2021 SCEC Annual Meeting, Poster #106, SCEC Contribution #11479 VIEW PDF
Optical image correlation has been previously used to retrieve the ground displacement caused by recent earthquakes. However, applying this method to historical ruptures can be challenging because historical aerial photographs may be affected by film degradation/warping, unknown camera parameters, small ground footprints, and limited and/or variable stereo overlap. These limitations hinder the precise co-registration and orthorectification of images, resulting in corrupted displacement estimates. To address this problem we present a workflow that automatically co-registers, orthorectifies and correlates large numbers of historical images. The method utilises image correlation and structure-f...rom-motion (SfM) techniques allowing the reconstruction of an internally consistent high-resolution DEM and orthorectified image mosaics, which are then used to calculate the horizontal and vertical components of the surface offset.
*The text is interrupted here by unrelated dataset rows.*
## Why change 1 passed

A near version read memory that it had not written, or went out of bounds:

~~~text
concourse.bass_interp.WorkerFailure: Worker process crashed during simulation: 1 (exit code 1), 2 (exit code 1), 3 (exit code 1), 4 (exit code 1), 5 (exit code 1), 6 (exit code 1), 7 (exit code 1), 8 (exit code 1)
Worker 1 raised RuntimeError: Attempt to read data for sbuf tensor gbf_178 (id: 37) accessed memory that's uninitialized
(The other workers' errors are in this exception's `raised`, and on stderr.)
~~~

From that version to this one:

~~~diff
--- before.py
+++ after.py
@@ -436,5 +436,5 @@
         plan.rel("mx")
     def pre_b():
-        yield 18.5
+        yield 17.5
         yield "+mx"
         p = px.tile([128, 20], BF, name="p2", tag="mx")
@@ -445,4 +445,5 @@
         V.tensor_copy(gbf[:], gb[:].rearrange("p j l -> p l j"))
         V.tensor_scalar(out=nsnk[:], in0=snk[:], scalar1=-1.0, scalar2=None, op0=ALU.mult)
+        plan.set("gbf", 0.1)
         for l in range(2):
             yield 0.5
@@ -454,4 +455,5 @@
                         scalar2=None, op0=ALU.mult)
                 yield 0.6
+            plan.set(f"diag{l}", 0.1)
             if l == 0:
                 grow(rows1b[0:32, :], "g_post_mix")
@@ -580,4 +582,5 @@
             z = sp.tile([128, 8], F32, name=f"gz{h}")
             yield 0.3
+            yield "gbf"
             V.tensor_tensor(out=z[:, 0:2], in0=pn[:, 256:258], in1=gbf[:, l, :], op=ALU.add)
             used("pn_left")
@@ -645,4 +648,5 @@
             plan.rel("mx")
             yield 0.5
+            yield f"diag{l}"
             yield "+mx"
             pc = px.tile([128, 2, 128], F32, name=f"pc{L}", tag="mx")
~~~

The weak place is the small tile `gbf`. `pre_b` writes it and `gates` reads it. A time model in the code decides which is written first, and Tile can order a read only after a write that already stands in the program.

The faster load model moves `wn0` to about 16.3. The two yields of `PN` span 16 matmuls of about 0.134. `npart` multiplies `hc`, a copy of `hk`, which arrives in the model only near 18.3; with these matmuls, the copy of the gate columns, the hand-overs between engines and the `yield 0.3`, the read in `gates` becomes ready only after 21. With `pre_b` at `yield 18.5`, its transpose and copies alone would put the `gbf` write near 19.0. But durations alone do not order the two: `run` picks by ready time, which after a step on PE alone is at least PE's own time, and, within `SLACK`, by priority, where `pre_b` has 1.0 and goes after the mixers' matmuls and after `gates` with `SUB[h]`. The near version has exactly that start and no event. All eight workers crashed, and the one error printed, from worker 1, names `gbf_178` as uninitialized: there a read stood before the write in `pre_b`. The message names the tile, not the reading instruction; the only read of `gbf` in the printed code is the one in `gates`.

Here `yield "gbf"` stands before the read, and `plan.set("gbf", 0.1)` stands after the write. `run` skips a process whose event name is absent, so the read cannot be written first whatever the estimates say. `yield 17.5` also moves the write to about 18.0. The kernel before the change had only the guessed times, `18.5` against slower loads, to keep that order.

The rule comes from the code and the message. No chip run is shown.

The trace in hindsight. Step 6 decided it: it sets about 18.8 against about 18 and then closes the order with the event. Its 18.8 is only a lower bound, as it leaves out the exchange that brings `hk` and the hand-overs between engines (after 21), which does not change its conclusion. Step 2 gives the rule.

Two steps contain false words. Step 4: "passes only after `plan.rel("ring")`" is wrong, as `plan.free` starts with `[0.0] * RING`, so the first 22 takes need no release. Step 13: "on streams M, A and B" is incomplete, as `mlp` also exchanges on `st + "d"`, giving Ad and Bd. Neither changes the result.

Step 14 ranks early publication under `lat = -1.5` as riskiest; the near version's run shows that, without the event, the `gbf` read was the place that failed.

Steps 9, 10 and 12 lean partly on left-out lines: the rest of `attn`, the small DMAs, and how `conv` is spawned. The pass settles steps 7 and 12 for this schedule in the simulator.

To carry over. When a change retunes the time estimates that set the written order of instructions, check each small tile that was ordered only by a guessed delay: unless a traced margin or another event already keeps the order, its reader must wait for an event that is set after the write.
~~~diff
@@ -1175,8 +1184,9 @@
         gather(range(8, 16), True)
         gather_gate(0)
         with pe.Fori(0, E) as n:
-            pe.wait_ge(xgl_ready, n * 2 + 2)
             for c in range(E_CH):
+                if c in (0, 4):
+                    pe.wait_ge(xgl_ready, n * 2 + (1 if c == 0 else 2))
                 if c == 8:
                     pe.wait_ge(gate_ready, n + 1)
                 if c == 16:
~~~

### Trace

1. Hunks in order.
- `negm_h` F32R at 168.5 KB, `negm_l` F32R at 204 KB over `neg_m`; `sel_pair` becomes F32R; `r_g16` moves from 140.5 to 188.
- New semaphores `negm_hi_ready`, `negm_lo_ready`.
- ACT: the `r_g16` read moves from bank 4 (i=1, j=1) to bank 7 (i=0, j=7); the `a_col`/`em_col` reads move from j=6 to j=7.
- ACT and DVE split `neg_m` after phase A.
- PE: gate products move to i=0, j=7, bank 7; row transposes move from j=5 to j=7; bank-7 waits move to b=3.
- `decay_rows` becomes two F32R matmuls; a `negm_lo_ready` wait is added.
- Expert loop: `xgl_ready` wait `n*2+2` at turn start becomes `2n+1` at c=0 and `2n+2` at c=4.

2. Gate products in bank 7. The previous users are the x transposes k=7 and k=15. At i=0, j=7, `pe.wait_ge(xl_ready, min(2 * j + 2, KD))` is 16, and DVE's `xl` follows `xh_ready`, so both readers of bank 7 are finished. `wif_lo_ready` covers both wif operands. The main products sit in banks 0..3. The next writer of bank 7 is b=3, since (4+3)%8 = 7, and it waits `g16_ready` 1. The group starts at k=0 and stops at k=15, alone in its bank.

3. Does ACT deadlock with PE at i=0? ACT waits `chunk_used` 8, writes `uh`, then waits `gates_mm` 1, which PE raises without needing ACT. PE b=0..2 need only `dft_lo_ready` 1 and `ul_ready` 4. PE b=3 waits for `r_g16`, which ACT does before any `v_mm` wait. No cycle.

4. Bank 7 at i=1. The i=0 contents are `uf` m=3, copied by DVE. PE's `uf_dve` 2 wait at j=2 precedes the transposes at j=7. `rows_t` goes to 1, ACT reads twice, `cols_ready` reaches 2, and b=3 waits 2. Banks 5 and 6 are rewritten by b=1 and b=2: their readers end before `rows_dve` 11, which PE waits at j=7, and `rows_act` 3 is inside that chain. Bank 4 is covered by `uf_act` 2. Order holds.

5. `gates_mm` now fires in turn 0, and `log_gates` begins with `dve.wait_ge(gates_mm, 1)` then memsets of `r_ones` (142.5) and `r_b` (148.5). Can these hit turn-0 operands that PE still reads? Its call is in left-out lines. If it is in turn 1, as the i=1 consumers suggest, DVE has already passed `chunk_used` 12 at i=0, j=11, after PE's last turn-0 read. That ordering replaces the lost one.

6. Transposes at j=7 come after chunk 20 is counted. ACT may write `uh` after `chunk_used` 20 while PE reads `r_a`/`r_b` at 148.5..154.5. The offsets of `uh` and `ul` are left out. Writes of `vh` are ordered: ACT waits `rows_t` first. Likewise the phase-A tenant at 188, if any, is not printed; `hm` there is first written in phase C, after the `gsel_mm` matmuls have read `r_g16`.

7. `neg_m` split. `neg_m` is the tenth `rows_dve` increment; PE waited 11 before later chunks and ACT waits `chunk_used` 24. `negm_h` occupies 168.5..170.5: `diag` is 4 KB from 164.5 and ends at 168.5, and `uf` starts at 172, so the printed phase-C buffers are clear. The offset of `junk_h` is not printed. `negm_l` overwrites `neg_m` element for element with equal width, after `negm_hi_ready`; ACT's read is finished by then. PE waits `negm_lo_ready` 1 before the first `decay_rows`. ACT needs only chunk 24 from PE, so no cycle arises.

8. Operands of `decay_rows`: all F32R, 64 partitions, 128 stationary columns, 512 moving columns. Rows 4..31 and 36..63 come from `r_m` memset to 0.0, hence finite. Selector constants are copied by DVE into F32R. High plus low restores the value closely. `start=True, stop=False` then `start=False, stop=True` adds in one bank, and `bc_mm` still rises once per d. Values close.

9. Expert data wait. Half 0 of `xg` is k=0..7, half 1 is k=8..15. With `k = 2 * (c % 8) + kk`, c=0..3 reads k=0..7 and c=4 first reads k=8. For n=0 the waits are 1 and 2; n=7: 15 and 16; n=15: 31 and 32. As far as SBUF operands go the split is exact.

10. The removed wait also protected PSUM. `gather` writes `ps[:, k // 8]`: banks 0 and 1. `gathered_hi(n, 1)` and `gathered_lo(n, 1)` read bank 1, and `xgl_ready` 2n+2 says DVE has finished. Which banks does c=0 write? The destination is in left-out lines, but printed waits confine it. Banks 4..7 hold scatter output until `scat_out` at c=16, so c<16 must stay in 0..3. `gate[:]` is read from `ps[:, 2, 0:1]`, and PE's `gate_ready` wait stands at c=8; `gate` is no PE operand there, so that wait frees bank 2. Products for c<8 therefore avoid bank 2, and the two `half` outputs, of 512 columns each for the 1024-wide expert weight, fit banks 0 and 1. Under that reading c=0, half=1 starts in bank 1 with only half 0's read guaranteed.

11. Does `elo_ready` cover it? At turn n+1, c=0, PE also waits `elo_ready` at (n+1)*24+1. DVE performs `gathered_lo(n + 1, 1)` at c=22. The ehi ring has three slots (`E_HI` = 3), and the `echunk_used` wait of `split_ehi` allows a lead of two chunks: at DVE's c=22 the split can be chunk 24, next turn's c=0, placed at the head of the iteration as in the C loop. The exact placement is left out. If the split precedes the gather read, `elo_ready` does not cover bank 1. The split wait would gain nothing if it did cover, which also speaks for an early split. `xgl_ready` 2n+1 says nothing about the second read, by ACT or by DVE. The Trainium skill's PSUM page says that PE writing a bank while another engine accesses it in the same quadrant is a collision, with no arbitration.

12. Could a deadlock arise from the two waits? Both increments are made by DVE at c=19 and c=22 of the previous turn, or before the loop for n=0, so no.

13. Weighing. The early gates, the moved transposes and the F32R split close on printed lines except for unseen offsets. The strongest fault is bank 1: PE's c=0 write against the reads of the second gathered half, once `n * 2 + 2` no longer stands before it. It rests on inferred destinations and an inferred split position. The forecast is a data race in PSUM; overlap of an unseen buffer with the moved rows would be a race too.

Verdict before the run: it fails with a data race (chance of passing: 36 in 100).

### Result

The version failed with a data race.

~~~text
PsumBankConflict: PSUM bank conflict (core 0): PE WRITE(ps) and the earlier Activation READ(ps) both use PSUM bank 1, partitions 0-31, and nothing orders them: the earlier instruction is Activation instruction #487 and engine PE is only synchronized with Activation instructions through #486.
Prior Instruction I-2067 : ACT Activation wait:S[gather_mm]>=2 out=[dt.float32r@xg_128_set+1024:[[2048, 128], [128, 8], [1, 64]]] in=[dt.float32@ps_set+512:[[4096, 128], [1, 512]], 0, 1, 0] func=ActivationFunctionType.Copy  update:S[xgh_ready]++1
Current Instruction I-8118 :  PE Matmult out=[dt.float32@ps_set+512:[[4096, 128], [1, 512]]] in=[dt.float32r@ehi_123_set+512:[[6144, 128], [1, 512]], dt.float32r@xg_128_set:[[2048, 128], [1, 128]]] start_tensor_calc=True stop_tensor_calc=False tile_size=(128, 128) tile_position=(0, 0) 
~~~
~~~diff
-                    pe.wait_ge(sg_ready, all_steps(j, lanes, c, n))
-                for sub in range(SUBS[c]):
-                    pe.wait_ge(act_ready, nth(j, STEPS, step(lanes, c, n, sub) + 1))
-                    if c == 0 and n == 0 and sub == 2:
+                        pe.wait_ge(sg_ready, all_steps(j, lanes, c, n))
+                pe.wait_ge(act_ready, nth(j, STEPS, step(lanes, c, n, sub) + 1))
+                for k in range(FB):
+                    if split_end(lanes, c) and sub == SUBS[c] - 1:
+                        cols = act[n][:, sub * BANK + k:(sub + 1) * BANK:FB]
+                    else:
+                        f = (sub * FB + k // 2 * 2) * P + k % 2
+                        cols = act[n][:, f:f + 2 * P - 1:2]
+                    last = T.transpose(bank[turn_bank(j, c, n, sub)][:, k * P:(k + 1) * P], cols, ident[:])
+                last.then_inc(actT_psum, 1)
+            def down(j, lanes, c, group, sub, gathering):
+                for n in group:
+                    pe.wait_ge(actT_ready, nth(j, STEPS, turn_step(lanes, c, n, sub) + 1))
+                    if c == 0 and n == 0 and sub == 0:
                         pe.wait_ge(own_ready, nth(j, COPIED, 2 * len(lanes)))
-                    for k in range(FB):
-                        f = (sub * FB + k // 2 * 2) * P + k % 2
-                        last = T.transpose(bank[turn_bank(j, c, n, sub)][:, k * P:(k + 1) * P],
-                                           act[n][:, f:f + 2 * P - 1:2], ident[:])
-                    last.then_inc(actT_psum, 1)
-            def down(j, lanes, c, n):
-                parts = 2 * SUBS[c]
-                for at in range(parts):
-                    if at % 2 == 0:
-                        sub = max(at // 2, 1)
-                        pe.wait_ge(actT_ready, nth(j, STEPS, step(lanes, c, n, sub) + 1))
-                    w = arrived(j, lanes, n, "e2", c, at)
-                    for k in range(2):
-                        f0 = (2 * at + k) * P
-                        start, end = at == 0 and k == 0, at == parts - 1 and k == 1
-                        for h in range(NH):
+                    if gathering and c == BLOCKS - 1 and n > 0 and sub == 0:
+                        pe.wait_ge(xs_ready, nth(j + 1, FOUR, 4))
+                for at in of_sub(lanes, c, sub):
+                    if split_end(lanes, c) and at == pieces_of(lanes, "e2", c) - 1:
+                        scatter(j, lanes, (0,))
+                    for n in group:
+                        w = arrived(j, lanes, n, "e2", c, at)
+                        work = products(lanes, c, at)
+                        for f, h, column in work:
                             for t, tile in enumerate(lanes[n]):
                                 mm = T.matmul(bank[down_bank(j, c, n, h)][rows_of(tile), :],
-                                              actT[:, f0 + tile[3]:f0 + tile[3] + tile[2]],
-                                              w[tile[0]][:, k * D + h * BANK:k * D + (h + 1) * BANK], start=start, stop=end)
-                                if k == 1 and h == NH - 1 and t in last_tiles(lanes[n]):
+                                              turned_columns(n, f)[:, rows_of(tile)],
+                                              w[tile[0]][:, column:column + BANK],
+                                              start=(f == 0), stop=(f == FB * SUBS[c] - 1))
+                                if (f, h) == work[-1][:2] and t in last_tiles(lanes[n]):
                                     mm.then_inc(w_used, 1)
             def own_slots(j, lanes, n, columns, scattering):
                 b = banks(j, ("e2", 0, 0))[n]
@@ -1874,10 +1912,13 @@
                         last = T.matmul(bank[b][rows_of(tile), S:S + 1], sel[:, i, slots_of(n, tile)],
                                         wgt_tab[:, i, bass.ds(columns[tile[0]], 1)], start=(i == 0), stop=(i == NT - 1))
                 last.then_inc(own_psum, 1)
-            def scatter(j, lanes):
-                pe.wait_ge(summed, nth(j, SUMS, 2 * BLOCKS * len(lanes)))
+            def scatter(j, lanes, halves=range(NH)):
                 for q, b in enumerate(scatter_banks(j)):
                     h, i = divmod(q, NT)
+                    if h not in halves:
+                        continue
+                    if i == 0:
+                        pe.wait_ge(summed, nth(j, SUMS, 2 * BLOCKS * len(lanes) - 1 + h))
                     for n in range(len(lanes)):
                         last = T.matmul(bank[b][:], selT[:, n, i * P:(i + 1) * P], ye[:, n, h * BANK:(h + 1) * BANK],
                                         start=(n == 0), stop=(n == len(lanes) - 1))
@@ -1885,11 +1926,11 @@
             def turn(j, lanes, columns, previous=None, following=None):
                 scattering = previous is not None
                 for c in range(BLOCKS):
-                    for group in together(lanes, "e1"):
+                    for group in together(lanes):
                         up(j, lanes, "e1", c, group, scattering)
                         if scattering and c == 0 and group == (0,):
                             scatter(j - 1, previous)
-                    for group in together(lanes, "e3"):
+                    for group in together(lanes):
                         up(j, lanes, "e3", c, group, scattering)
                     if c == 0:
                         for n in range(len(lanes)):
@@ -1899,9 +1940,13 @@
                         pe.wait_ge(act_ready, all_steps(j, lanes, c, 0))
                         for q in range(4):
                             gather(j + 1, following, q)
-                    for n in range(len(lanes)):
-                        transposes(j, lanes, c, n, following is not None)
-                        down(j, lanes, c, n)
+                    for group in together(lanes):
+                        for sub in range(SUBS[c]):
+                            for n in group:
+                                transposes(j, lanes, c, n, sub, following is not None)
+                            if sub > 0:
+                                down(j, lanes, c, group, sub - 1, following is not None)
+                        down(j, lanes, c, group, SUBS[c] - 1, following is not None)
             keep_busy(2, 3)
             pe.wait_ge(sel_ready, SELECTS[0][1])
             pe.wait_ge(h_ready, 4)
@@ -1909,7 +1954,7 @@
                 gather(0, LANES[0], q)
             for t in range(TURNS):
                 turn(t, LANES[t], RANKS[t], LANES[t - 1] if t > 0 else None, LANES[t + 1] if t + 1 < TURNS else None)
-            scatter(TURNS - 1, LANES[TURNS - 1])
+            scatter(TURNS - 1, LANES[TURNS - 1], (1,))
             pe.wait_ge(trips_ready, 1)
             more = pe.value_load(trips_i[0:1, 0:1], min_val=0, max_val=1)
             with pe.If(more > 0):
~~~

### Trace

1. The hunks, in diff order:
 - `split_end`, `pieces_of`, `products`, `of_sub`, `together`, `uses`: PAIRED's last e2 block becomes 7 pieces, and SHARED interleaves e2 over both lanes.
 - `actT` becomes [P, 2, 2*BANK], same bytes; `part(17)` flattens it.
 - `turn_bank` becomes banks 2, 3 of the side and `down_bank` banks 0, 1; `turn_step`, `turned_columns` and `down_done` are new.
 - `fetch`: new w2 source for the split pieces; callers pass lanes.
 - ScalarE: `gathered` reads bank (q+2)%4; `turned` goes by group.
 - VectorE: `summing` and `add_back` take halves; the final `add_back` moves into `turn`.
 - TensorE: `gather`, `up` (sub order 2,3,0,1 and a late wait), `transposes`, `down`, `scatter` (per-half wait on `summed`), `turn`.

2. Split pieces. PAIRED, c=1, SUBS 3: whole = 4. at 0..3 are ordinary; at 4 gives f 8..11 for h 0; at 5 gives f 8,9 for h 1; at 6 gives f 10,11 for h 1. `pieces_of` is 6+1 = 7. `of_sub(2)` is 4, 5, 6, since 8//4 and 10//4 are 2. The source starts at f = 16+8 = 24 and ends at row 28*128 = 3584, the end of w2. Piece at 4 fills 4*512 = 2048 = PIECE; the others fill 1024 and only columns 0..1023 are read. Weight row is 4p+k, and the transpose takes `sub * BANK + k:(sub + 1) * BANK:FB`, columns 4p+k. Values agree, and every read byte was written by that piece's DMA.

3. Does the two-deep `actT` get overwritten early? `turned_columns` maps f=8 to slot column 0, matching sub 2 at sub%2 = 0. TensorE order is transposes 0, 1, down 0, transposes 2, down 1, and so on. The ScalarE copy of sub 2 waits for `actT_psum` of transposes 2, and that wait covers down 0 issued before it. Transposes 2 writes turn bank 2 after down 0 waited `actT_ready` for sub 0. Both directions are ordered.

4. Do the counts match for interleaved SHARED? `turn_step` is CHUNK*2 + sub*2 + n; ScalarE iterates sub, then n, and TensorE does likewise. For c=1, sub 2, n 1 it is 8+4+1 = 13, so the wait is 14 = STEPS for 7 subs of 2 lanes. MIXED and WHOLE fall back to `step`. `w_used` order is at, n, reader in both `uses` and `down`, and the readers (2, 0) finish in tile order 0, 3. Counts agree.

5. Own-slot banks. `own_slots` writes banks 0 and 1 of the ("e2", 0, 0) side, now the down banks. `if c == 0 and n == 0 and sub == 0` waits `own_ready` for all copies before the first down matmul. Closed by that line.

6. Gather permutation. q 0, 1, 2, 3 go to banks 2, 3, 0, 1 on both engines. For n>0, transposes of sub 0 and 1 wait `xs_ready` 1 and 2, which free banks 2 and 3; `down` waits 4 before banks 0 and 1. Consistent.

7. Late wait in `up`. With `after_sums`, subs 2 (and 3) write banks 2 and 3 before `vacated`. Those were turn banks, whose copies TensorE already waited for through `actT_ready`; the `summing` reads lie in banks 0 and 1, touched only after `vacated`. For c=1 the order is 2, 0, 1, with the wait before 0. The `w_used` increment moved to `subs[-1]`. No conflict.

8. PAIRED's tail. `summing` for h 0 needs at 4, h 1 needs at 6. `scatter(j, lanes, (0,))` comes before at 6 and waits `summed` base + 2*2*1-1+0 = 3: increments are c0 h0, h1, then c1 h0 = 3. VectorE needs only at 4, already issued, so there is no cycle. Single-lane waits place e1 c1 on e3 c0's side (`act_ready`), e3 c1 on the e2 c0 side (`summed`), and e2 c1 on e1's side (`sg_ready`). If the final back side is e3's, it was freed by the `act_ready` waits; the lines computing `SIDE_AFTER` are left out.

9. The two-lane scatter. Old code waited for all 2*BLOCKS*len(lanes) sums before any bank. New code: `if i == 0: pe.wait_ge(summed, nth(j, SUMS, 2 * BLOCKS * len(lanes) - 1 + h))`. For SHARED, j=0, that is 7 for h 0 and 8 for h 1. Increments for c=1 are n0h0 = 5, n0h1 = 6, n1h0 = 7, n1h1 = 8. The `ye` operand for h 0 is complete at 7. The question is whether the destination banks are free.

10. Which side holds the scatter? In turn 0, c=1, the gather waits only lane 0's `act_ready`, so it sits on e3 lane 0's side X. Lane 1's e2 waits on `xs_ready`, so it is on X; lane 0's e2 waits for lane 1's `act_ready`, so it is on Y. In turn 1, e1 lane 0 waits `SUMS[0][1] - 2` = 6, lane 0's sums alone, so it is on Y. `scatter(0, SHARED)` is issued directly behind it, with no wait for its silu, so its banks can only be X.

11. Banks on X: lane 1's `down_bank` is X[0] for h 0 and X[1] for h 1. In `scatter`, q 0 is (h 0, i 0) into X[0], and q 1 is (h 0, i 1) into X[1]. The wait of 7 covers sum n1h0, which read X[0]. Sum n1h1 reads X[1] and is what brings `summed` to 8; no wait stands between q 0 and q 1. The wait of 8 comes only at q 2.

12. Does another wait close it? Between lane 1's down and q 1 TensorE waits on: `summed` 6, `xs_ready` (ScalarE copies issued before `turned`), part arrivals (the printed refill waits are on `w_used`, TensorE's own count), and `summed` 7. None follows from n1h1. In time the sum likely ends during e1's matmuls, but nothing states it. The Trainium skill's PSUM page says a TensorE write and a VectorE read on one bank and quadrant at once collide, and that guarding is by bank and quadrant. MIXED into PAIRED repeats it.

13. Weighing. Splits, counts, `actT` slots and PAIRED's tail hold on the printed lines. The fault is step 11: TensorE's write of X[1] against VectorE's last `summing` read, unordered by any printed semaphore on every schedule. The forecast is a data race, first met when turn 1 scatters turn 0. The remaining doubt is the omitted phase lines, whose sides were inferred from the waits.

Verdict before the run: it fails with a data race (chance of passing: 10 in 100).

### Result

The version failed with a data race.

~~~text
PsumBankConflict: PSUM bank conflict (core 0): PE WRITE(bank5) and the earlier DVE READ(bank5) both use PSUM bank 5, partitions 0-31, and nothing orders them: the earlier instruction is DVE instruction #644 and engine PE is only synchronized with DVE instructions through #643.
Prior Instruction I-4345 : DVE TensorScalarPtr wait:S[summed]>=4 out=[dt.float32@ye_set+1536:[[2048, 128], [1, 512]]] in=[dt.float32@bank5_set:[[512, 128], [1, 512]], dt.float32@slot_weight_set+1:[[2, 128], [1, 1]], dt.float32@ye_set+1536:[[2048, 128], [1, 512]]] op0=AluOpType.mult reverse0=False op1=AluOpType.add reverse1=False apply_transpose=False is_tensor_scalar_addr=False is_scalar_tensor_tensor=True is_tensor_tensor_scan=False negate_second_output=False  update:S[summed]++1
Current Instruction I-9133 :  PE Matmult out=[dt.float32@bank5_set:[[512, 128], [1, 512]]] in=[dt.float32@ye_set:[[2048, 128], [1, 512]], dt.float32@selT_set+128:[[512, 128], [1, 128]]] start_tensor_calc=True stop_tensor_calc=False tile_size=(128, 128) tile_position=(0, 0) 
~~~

The Mw 7.2 1959 Hebgen Lake earthquake was one of the 20th century’s largest dip-slip continental earthquakes. It was covered by several sets of high-resolution aerial images, which makes it an ideal site to retrieve three-dimensional offset measurements. The results presented here capture approximately 380 km2 of the fault zone and reveal the EW, NS and vertical components of the near-field and far-field displacement. Our data are systematically higher in comparison to existing studies and field observations. It is possible that this discrepancy reflects an off-fault deformation distributed in the rock volume surrounding the main rupture. Additionally, the surface displacement field retrieved through image correlation reveals two previously unmapped strike-slip surface ruptures, which are inconsistent with the NE-SW directed extension but correlate with aftershocks that occurred two hours after the main event. These ruptures likely accommodate internal deformation related to the changing geometry of the mainshock rupture. This study not only presents new techniques to study historical earthquakes from aerial imagery but also sheds a light on the complex kinematics and geological history of the Hegen Lake rupture as one of a few normal faults events ever studied by the optical image correlation.